Adelaide Pierucci per “Il Messaggero”
NAS CARABINIERI
Fabbricavano in Cina le divise dell'Arma. E poi con scaltrezza, dopo averle scaricate a Fiumicino, con un colpetto di forbici tagliavano l'etichetta Made in China, lasciando quella più piccola e sobria del Made in Italy. Un ”ritocchino” che, a quanto pare, non è passato inosservato a chi quelle divise le indossava.
L'IMBROGLIO
Gli inventori del Made in China per uno dei simboli dell'Italia nel mondo, appunto l'Arma dei carabinieri, rischiano ora di finire sotto processo con l'accusa di associazione a delinquere allo scopo di frode in contratti pubblici. In questo caso ai danni del ministero della Difesa. Sono dodici indagati, tra amministratori e gestori di aziende manifatturiere, geniali nell'aggiudicarsi i contratti per poi non rispettarli con sotterfugi vari.
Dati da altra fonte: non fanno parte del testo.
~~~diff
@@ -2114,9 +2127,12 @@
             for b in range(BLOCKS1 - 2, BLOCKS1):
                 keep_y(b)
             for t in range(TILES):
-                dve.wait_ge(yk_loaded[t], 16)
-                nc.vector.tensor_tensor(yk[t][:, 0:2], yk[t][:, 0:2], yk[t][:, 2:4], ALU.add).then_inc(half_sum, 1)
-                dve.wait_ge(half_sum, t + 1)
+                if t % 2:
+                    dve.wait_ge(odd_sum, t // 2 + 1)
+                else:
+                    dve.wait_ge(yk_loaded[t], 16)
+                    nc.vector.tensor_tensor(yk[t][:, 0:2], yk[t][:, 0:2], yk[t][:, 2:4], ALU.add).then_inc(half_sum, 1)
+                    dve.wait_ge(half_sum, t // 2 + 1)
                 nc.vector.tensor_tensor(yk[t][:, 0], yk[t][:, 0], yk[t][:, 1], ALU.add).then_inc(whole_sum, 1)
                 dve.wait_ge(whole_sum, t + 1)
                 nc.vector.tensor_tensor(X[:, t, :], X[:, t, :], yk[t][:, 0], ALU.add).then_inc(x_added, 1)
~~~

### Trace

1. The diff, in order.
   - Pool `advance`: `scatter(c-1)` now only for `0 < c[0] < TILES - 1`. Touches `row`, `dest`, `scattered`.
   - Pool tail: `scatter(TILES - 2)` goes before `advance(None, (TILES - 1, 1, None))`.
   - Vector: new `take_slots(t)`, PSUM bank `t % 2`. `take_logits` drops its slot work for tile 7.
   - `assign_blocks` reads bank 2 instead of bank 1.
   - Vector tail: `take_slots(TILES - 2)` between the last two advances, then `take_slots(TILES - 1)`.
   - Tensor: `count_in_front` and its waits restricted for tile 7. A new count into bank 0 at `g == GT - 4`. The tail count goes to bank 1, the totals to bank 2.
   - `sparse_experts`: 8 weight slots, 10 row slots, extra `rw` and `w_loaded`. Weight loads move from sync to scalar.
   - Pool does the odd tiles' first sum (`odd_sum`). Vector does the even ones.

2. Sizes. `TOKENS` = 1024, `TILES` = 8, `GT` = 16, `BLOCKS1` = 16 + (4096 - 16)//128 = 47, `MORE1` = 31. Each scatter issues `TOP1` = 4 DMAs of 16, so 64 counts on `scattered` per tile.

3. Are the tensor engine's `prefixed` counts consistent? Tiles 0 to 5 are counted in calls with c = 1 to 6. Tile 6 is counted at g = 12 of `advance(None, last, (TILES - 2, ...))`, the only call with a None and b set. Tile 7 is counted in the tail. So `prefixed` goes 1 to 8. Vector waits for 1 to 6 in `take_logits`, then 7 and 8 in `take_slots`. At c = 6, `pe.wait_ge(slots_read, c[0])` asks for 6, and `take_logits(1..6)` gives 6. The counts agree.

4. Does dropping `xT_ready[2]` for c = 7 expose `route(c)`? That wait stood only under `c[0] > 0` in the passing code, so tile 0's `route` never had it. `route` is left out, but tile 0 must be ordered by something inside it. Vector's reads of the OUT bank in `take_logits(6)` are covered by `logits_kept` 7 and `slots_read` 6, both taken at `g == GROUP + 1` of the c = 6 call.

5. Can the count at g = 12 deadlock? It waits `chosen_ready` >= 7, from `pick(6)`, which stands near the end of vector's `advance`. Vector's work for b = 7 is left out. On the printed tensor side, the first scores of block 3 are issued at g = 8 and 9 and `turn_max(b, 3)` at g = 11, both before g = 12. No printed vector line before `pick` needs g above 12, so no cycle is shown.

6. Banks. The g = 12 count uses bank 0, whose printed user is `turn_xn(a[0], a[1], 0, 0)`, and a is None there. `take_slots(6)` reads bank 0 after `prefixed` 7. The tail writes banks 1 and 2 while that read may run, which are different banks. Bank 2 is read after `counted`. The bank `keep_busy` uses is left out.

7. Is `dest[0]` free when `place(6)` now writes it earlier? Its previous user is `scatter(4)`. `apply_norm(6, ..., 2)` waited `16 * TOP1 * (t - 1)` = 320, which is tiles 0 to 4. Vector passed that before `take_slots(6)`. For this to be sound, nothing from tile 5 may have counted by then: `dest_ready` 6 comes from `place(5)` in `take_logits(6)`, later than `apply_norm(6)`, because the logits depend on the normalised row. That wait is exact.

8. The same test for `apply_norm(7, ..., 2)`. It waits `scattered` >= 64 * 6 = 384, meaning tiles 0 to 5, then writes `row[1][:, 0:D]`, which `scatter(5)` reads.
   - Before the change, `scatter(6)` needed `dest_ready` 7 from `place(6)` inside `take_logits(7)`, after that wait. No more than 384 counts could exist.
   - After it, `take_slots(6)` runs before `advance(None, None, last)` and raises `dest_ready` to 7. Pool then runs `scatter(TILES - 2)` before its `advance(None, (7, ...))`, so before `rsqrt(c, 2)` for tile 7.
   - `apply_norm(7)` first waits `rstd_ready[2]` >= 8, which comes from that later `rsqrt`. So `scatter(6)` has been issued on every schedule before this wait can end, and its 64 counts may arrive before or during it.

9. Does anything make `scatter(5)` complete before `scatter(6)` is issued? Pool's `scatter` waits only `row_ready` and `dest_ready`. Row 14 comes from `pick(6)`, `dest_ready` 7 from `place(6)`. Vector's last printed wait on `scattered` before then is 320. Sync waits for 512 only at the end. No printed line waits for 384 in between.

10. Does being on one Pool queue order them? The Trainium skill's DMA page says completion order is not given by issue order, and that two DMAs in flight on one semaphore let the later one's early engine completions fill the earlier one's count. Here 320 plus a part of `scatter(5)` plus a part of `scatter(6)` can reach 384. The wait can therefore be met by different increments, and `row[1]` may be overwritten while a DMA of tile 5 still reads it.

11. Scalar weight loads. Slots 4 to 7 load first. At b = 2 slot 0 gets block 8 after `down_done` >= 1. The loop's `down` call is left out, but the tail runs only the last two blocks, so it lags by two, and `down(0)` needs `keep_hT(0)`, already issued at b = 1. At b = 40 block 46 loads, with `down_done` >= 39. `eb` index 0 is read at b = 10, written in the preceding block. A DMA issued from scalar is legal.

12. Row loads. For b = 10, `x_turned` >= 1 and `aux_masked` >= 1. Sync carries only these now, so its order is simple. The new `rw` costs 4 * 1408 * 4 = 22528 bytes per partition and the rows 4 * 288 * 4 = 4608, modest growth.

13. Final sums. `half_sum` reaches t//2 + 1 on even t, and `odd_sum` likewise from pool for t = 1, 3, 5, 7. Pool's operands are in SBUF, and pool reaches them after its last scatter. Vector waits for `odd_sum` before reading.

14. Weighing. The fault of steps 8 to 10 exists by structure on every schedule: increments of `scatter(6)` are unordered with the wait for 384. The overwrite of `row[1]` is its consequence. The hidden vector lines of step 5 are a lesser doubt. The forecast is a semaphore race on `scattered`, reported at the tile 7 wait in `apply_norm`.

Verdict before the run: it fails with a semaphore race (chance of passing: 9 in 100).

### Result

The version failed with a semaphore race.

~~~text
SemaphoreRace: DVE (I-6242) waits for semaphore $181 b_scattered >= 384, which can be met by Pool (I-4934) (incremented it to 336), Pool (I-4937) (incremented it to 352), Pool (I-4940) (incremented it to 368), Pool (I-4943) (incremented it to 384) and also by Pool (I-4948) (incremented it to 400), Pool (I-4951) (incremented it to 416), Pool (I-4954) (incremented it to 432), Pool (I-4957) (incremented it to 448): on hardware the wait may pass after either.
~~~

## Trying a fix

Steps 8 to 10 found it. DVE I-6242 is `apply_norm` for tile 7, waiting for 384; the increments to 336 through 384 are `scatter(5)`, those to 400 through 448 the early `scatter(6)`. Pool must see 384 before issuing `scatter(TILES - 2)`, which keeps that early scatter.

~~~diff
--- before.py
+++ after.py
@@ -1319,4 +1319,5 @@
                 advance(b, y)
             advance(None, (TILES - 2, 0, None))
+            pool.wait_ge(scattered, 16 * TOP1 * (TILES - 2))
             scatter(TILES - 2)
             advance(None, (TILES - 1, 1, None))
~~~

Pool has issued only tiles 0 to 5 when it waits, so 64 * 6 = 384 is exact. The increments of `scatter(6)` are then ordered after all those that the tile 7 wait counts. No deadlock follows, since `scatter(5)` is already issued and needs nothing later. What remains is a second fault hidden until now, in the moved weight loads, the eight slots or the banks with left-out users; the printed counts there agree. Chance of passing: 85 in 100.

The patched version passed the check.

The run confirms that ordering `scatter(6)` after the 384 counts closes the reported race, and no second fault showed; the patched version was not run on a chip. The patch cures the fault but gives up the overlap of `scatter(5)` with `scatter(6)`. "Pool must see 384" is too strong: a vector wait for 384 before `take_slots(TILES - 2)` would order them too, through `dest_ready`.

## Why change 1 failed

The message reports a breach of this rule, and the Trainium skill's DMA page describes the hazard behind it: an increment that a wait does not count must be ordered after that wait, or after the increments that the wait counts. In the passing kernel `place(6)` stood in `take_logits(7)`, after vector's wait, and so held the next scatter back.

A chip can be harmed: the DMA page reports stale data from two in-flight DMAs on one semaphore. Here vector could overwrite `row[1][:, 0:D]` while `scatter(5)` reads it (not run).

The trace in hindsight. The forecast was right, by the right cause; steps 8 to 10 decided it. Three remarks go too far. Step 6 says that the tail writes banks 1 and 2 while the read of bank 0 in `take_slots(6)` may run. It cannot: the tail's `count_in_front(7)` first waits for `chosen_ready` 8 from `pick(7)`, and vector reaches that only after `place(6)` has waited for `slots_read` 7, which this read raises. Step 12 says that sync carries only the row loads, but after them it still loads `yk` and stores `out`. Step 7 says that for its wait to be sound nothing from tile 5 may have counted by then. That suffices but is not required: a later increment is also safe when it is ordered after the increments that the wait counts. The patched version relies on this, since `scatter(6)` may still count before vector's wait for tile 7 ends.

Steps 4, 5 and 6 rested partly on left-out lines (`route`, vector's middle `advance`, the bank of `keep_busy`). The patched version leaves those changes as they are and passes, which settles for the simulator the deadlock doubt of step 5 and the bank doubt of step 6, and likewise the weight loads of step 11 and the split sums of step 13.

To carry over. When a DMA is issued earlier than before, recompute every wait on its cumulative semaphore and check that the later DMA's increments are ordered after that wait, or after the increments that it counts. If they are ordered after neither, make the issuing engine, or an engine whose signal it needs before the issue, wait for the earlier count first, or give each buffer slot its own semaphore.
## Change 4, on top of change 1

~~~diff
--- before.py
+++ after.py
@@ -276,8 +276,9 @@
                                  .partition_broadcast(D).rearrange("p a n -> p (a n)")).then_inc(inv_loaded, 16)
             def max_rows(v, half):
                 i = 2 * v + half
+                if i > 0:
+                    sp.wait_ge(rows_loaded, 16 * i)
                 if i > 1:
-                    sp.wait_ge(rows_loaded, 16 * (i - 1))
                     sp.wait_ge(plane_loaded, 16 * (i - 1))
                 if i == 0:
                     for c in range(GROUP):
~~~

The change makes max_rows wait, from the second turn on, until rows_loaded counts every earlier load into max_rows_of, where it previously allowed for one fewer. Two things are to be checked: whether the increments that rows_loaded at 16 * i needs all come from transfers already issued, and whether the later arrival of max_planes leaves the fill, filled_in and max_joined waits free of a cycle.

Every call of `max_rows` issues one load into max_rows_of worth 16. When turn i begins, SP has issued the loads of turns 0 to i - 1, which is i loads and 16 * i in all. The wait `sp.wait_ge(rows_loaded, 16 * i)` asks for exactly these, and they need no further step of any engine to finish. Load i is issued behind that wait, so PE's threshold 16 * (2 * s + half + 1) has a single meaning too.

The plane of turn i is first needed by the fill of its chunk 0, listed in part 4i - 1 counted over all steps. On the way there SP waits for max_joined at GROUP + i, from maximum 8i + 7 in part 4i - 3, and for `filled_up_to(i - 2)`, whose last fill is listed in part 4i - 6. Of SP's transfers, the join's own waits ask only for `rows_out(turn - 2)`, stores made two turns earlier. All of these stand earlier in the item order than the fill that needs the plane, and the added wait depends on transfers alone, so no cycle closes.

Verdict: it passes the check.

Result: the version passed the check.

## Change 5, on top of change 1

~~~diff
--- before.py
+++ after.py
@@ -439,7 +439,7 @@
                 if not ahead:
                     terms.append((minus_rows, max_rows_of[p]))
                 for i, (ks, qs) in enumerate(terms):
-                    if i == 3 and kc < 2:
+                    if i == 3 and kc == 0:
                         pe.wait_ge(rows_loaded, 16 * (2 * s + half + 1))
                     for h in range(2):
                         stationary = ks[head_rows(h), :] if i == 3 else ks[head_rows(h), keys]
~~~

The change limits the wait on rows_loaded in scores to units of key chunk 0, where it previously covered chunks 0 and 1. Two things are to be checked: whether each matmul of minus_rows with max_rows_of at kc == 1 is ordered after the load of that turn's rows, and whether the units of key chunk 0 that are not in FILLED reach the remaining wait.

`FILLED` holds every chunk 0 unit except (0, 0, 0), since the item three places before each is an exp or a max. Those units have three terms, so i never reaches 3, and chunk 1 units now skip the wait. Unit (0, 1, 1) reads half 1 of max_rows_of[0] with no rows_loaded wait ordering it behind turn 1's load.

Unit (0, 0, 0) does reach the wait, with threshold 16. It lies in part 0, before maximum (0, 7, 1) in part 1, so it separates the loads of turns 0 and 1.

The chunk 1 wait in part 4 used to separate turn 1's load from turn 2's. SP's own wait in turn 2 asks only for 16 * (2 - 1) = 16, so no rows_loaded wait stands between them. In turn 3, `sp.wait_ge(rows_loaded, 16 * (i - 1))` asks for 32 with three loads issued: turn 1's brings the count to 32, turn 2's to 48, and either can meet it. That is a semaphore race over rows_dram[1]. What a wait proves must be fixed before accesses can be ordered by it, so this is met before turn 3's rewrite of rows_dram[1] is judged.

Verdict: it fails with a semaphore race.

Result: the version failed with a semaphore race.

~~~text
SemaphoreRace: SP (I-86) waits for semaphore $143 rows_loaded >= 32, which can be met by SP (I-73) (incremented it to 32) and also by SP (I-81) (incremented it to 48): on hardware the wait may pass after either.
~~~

CARABINIERI IN UNA CASA DI CINESI A PRATO jpeg
Un'inchiesta nata a Palermo e finita di recente all'attenzione della procura di Roma. E' a Fiumicino, infatti, secondo la ricostruzione del pm Corrado Fasanelli, e precisamente presso i locali della Esseci Logistica srl, che sono stati immagazzinati migliaia e migliaia di divise a cui poi sul posto con l'espediente della doppia etichettatura veniva fatto il ritocchino finale.
L'INTERCETTAZIONE
E' Roma, insomma, nonostante le aziende avessero per lo più base nel Sud, che si perfezionava il reato. In una intercettazione uno dei rappresentanti dell'azienda parla con una dipendente. «La conversazione», scrive il pm, «documenta nitidamente l'attività di rimozione delle etichette sovrapposte idonee alla importazione nel territorio della Ue dei capi confezionati nella Repubblica popolare cinese, e la conseguente emersione delle etichette di dimensioni inferiori occultate e riportante i dati della associazione di imprese e della pubblica amministrazione aggiudicatrice».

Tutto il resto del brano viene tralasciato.